Five Ways to Effectively Reduce ESR in Your Blood

Erythrocyte sedimentation rate (ESR) is an important test to diagnose body inflammation in polymyalgia rheumatica patients. Learn how you can lower your ESR, which could help reduce your PMR symptoms.

Erythrocyte sedimentation rate (ESR) is a sensitive diagnostic measurement needed to determine if you have polymyalgia rheumatica (PMR). ESR is an inflammatory marker. When your ESR shows a range of 40 mm/hr to 100 mm/hr, it means that you have a chronic inflammatory disorder, such as polymyalgia rheumatica.

Polymyalgia is characterized by pain and stiffness of the muscles. The pain area of the shoulders, neck, arms, buttocks, hips, and thighs. PMR has no known causes and usually affects the elderly aged 50 and above. Women are most likely to acquire the disease than men. The elderlies diagnosed with the disease are often in their 70s and above.

reduce-esr-polymyalgiaA rheumatologist will recommend medications to reduce your erythrocyte sedimentation rate (ESR). Your rheumy will probably prescribe you with corticosteroids and disease-modifying antirheumatic drugs  (DMARDs). You can also take some dietary supplements or alternative medicines like Omega 3 and 6, and bromelain. Realistically, you can address high ESR with a lifestyle change.

Corticosteroid Treatment

The first mode of treatment is a corticosteroid. Your rheumatologist starts you with a daily dose of corticosteroids such as Prednisone. ESR result will also help your rheumy to determine what dose will be prescribed to you.

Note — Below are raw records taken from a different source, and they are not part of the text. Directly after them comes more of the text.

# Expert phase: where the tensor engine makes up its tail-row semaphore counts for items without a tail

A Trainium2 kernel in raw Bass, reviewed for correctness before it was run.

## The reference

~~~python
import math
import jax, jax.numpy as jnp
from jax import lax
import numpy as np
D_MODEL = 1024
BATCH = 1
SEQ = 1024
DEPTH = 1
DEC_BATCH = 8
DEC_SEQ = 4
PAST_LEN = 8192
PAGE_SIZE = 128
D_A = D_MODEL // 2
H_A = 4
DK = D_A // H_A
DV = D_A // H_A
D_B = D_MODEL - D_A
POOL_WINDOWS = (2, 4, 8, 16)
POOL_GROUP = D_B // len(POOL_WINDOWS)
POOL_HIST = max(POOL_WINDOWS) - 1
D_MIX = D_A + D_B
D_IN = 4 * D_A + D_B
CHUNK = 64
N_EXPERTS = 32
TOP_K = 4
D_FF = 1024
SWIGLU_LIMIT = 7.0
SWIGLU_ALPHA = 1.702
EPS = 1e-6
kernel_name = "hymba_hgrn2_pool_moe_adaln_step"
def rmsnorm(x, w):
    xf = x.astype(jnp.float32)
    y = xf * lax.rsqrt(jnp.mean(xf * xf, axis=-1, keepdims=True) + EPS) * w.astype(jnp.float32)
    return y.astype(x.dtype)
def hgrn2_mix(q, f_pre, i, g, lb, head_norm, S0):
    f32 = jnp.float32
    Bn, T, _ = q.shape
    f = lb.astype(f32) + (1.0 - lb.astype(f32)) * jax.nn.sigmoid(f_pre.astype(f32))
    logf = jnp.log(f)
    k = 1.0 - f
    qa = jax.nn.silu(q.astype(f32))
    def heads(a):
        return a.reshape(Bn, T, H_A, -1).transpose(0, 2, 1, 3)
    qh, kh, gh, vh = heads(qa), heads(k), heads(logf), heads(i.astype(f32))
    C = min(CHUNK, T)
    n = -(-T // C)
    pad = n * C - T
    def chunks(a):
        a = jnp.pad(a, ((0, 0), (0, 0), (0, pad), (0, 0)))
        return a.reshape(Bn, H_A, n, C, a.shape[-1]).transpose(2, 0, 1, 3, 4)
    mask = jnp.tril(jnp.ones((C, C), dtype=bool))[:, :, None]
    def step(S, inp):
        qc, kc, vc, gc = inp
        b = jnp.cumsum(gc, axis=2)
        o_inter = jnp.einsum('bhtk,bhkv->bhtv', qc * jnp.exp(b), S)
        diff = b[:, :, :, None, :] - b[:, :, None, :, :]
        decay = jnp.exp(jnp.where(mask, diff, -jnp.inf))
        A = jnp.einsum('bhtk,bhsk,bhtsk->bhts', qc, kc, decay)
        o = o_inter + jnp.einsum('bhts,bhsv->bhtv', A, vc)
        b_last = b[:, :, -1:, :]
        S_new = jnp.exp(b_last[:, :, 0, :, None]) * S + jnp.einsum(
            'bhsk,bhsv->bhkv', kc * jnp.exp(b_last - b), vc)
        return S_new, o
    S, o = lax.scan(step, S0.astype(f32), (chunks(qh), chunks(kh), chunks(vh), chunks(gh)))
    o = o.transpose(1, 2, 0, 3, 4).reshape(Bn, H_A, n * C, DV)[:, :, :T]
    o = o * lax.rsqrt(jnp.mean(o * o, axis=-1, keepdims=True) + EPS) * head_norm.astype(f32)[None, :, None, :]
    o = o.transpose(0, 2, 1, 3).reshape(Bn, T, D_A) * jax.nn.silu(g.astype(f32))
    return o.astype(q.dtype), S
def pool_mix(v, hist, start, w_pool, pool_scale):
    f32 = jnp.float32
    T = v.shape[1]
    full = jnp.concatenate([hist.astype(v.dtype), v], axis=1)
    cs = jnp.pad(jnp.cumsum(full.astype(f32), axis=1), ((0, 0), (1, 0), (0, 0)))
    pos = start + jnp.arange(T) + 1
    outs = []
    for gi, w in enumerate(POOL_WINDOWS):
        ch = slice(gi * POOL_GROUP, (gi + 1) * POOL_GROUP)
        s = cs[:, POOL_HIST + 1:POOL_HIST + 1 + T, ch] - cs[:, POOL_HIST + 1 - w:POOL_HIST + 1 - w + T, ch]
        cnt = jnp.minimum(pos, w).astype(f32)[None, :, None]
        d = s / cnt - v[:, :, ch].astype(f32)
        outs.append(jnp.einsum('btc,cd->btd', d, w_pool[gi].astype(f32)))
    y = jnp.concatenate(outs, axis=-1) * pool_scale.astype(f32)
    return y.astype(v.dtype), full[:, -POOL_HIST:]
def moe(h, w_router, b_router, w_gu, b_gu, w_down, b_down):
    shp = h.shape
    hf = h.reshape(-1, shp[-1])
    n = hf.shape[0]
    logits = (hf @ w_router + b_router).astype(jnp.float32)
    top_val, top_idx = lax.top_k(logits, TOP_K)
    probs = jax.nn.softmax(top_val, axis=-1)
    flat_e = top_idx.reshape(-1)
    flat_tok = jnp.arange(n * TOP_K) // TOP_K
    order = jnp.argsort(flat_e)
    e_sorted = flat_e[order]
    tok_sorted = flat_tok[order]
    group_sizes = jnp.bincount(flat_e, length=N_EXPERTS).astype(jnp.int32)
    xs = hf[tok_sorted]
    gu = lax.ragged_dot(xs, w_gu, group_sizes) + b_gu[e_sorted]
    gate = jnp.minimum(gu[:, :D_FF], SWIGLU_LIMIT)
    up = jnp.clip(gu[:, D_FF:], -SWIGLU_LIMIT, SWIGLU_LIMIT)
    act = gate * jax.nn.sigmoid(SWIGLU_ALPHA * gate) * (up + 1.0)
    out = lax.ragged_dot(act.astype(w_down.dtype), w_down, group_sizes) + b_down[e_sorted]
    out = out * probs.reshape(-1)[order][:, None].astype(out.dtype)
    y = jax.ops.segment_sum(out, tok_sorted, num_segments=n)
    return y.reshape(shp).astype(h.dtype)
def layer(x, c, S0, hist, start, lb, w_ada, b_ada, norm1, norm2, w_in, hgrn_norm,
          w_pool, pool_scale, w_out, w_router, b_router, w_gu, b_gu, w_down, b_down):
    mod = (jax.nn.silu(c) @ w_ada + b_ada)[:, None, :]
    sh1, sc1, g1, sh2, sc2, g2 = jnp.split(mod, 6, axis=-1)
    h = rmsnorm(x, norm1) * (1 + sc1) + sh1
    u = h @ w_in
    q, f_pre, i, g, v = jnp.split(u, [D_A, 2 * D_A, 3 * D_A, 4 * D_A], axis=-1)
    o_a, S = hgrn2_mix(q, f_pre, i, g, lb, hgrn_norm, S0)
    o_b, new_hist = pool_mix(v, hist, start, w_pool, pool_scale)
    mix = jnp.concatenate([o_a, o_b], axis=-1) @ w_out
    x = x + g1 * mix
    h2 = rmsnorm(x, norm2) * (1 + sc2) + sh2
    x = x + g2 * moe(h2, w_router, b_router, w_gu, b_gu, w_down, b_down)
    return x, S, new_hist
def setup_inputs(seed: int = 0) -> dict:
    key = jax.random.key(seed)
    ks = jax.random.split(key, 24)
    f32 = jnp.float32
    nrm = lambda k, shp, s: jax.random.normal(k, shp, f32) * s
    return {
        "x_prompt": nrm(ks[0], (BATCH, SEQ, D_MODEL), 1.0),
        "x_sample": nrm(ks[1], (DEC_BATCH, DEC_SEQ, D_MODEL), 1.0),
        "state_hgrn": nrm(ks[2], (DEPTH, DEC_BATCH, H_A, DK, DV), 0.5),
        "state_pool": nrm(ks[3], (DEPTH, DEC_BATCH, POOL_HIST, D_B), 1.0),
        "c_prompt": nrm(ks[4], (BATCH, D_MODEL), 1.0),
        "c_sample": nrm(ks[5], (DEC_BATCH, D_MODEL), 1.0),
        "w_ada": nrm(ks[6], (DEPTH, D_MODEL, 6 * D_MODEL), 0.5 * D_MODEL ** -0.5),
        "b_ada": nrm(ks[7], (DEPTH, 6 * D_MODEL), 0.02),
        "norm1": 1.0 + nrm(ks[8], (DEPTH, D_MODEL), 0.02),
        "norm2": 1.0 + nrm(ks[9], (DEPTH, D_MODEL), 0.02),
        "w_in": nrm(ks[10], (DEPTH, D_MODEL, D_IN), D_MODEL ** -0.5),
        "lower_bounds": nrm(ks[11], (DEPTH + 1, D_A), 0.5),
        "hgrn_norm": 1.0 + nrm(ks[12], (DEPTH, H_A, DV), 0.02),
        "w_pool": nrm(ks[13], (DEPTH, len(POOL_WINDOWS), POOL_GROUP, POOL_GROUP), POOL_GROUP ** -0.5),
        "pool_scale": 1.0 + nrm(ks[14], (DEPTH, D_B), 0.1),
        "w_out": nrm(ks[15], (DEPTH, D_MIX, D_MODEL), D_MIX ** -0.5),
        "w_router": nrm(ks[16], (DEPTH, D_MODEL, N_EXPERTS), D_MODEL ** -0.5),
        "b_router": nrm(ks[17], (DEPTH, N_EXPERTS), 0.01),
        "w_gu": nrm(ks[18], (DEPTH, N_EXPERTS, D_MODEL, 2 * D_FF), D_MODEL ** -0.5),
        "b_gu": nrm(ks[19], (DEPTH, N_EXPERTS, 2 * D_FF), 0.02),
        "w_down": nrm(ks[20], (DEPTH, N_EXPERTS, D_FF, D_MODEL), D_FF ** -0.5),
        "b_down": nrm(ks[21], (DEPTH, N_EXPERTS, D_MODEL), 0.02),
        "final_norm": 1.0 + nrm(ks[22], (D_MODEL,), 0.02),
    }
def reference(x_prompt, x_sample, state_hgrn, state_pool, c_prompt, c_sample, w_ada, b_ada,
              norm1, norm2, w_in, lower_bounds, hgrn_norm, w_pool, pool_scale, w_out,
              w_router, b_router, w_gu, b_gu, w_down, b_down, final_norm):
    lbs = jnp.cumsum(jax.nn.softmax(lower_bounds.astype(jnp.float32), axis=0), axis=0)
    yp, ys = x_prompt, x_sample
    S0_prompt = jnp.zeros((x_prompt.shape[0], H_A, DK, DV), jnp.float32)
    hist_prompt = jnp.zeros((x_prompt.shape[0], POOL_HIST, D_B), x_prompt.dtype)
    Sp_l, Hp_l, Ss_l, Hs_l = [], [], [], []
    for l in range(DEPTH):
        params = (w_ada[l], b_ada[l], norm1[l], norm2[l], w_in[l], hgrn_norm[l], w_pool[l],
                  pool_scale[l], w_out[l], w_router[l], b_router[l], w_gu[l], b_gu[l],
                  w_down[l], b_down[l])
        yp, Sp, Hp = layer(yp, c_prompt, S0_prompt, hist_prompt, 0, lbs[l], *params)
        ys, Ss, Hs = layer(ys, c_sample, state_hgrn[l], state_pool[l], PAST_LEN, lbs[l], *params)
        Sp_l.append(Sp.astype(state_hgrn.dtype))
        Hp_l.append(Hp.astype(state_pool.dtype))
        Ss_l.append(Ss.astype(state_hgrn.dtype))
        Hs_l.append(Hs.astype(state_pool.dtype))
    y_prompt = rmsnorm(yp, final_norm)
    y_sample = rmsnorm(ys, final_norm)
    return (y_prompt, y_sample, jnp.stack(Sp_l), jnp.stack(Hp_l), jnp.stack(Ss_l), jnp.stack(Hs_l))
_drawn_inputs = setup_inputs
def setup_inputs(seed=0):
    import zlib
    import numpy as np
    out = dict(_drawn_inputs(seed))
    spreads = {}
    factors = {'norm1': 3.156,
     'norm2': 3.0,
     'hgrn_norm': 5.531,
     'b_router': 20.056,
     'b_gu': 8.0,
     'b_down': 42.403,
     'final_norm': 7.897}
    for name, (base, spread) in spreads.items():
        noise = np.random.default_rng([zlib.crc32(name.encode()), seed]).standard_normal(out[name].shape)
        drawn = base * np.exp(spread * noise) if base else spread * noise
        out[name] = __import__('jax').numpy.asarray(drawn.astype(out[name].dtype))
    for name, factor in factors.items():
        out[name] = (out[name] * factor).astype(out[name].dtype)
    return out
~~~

Corticosteroids are recommended because they can provide rapid relief of symptoms. A low dose of oral corticosteroids of 15 mg per day is enough to lower abnormal ESR levels. The dosage is then tapered after three weeks. From 15 mg to 12.5 mg daily for three weeks and 10 mg for the next four to six weeks. A final reduction pegged at 1 mg for every four to eight weeks is given. Medication treatment usually lasts for one to two years to prevent relapse of symptoms. The intake of steroids stops when you become asymptomatic.

DMARDs

Aside from taking corticosteroids, another treatment prescribed by a rheumatologist are disease-modifying antirheumatic drugs or DMARDs. Drugs such as methotrexate and etanercept can benefit you especially if you cannot gently taper off corticosteroid treatment. Alternative treatments on how to reduce ESR in polymyalgia

Omega 3 and Omega 6

Alternative treatments to reduce your ESR include omega 3 and omega 6 found in oil fishes. The essential fatty acids in these minerals also lessen pain and reduce inflammation. 1500 mg of omega 6 fatty acids is required daily. 3000 mg of omega 3 fatty acid is also required daily.

Bromelain

Bromelain is also considered an alternative medicine. Bromelain taken on an empty stomach lessens your dependence on steroid medication. 600 mg per day of bromelain is considered sufficient.

Lifestyle Changes

Keeping a healthy diet and lifestyle can hasten your recovery. Alcohol intake and red meat consumption must be reduced. Tea can reduce inflammation but the dairy product should be avoided.

Get Tested

An ESR test along with a complete blood count (CBC) and a C-reactive protein test are the major tests performed if your rheumatologist suspects that you have PMR. C-reactive protein is also considered an inflammation indicator.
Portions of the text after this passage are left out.